▶ PROVIDED MATERIAL
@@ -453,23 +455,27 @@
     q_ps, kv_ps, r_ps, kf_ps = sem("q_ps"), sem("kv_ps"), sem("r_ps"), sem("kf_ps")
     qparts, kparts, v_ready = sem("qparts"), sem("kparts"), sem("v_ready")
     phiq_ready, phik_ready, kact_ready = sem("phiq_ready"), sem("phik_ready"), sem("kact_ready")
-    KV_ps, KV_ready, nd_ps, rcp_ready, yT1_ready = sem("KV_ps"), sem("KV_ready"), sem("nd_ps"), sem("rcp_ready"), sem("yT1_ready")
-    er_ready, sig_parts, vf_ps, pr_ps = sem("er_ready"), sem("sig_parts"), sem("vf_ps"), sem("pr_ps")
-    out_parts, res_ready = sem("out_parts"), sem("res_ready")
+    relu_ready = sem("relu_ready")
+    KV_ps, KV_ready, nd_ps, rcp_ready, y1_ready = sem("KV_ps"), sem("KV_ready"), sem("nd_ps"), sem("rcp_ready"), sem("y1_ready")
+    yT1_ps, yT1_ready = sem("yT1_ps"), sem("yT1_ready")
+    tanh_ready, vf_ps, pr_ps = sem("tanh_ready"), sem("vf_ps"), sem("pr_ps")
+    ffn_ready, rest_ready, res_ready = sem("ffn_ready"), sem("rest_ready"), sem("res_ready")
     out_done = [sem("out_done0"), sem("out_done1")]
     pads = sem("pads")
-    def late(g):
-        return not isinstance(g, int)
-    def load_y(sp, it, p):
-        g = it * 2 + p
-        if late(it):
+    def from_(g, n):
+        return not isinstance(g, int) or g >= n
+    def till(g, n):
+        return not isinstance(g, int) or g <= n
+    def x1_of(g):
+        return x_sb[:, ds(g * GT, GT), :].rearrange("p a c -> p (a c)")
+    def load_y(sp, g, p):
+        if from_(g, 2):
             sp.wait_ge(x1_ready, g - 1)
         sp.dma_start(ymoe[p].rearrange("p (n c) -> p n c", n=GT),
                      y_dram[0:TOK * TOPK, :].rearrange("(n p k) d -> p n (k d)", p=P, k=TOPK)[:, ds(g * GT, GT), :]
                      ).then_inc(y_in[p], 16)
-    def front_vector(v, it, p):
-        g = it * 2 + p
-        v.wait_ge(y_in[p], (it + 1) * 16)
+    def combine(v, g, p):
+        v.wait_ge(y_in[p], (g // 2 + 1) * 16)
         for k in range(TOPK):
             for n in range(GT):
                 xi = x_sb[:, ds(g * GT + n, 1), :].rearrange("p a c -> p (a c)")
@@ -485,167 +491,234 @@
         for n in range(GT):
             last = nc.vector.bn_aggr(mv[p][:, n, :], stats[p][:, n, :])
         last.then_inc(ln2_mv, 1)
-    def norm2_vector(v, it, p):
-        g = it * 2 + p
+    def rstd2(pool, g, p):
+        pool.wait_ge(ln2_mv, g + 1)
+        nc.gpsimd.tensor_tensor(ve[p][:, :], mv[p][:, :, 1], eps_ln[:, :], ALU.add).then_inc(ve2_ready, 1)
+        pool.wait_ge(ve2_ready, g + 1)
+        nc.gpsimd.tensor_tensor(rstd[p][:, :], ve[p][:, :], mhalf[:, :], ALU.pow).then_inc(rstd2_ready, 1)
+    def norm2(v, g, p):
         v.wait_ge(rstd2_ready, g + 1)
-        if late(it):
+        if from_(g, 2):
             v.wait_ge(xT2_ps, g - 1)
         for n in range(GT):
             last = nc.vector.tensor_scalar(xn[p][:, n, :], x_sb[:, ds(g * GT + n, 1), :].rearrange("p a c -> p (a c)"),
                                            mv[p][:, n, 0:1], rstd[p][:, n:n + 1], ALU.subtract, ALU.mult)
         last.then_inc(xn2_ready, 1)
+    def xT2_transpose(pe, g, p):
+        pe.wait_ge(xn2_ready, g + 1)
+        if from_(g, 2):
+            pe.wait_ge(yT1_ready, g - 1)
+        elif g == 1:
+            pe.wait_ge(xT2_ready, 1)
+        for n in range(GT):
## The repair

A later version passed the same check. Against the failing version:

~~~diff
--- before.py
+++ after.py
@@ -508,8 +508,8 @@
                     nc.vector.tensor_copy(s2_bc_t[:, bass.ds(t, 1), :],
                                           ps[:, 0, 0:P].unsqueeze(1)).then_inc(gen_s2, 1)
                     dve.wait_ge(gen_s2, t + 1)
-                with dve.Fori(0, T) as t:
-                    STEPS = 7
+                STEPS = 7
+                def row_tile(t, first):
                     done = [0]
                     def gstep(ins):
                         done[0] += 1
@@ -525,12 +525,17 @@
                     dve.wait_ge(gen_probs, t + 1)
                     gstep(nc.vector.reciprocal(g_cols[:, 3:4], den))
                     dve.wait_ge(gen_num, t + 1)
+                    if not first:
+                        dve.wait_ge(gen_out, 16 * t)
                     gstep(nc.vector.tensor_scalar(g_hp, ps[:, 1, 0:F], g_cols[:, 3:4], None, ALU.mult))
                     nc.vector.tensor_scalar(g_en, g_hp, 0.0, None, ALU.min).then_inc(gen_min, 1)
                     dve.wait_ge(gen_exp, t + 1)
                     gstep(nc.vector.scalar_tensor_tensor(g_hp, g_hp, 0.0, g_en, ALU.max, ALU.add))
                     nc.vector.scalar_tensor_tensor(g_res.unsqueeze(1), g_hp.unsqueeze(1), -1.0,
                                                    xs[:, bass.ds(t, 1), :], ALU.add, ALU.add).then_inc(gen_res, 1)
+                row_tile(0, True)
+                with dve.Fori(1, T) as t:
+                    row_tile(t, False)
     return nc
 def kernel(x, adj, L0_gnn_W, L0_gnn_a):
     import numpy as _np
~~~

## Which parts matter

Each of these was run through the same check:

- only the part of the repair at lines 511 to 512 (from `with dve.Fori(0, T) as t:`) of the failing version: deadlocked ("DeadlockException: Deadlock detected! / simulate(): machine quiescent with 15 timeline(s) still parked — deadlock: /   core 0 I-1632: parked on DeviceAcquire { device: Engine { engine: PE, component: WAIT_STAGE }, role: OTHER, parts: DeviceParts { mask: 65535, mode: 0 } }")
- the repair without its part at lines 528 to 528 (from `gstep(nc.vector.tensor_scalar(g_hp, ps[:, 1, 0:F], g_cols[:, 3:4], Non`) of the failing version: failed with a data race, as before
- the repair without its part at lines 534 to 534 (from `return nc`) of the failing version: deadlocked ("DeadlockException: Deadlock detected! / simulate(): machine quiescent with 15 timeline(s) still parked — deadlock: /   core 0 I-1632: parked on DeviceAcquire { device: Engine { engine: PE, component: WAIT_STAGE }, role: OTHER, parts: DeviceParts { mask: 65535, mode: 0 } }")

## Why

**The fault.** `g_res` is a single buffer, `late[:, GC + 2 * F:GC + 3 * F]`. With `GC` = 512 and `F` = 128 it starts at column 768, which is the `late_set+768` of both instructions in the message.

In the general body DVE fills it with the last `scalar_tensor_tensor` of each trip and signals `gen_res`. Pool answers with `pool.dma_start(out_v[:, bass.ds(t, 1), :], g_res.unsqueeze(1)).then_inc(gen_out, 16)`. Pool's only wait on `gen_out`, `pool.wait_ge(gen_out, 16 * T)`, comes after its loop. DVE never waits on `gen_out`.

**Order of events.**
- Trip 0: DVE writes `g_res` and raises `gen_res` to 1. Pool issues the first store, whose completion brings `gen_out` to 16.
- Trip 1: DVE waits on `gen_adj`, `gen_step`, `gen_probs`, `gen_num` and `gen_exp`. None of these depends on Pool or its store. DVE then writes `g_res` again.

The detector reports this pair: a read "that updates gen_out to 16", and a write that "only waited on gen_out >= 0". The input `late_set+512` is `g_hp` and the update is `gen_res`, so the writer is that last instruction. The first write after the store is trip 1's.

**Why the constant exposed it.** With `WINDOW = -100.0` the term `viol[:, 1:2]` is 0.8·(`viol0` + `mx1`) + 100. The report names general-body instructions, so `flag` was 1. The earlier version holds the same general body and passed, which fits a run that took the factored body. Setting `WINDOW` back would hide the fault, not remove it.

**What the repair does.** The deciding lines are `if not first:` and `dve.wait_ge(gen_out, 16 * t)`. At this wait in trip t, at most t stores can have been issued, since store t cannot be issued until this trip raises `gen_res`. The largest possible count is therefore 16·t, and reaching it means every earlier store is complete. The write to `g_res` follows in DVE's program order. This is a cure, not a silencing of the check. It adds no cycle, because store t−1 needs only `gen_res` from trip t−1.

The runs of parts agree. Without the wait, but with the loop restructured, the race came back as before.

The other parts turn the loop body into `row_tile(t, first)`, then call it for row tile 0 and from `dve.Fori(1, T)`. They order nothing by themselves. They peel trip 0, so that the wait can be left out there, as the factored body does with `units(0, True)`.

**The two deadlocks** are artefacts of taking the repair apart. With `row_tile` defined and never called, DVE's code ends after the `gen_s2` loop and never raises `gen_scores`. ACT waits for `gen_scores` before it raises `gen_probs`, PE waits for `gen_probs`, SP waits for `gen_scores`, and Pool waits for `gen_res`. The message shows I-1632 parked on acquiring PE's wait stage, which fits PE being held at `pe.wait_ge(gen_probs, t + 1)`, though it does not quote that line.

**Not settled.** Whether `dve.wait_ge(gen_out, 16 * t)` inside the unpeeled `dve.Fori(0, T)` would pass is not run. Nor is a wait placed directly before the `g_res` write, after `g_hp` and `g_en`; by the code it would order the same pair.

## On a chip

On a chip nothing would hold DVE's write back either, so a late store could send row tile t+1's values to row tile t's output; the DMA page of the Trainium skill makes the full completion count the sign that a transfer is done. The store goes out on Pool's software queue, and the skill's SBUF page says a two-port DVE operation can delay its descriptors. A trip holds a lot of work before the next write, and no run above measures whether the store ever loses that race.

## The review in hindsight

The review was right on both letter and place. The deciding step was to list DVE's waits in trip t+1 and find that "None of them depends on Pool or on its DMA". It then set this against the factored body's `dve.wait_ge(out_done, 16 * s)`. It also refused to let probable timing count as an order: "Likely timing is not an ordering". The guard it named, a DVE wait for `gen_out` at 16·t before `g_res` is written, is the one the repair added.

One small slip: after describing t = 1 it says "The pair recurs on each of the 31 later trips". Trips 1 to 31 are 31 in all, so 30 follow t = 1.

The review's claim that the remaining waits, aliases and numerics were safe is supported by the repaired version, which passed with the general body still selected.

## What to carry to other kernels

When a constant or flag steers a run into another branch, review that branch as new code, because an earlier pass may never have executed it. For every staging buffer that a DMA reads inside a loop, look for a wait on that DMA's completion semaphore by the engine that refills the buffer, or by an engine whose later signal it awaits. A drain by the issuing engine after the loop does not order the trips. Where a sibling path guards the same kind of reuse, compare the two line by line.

▶ PROBLEM DETAILS
Given the records above, restate word for word only the lines starting at the one with "last.then_inc(xn2_ready, 1)" and ending at the one with "dve.wait_ge(gen_s2, t +".

▶ RESULT FOR THIS TASK
         last.then_inc(xn2_ready, 1)
+    def xT2_transpose(pe, g, p):
+        pe.wait_ge(xn2_ready, g + 1)
+        if from_(g, 2):
+            pe.wait_ge(yT1_ready, g - 1)
+        elif g == 1:
+            pe.wait_ge(xT2_ready, 1)
+        for n in range(GT):
## The repair

A later version passed the same check. Against the failing version:

~~~diff
--- before.py
+++ after.py
@@ -508,8 +508,8 @@
                     nc.vector.tensor_copy(s2_bc_t[:, bass.ds(t, 1), :],
                                           ps[:, 0, 0:P].unsqueeze(1)).then_inc(gen_s2, 1)
                     dve.wait_ge(gen_s2, t + 1)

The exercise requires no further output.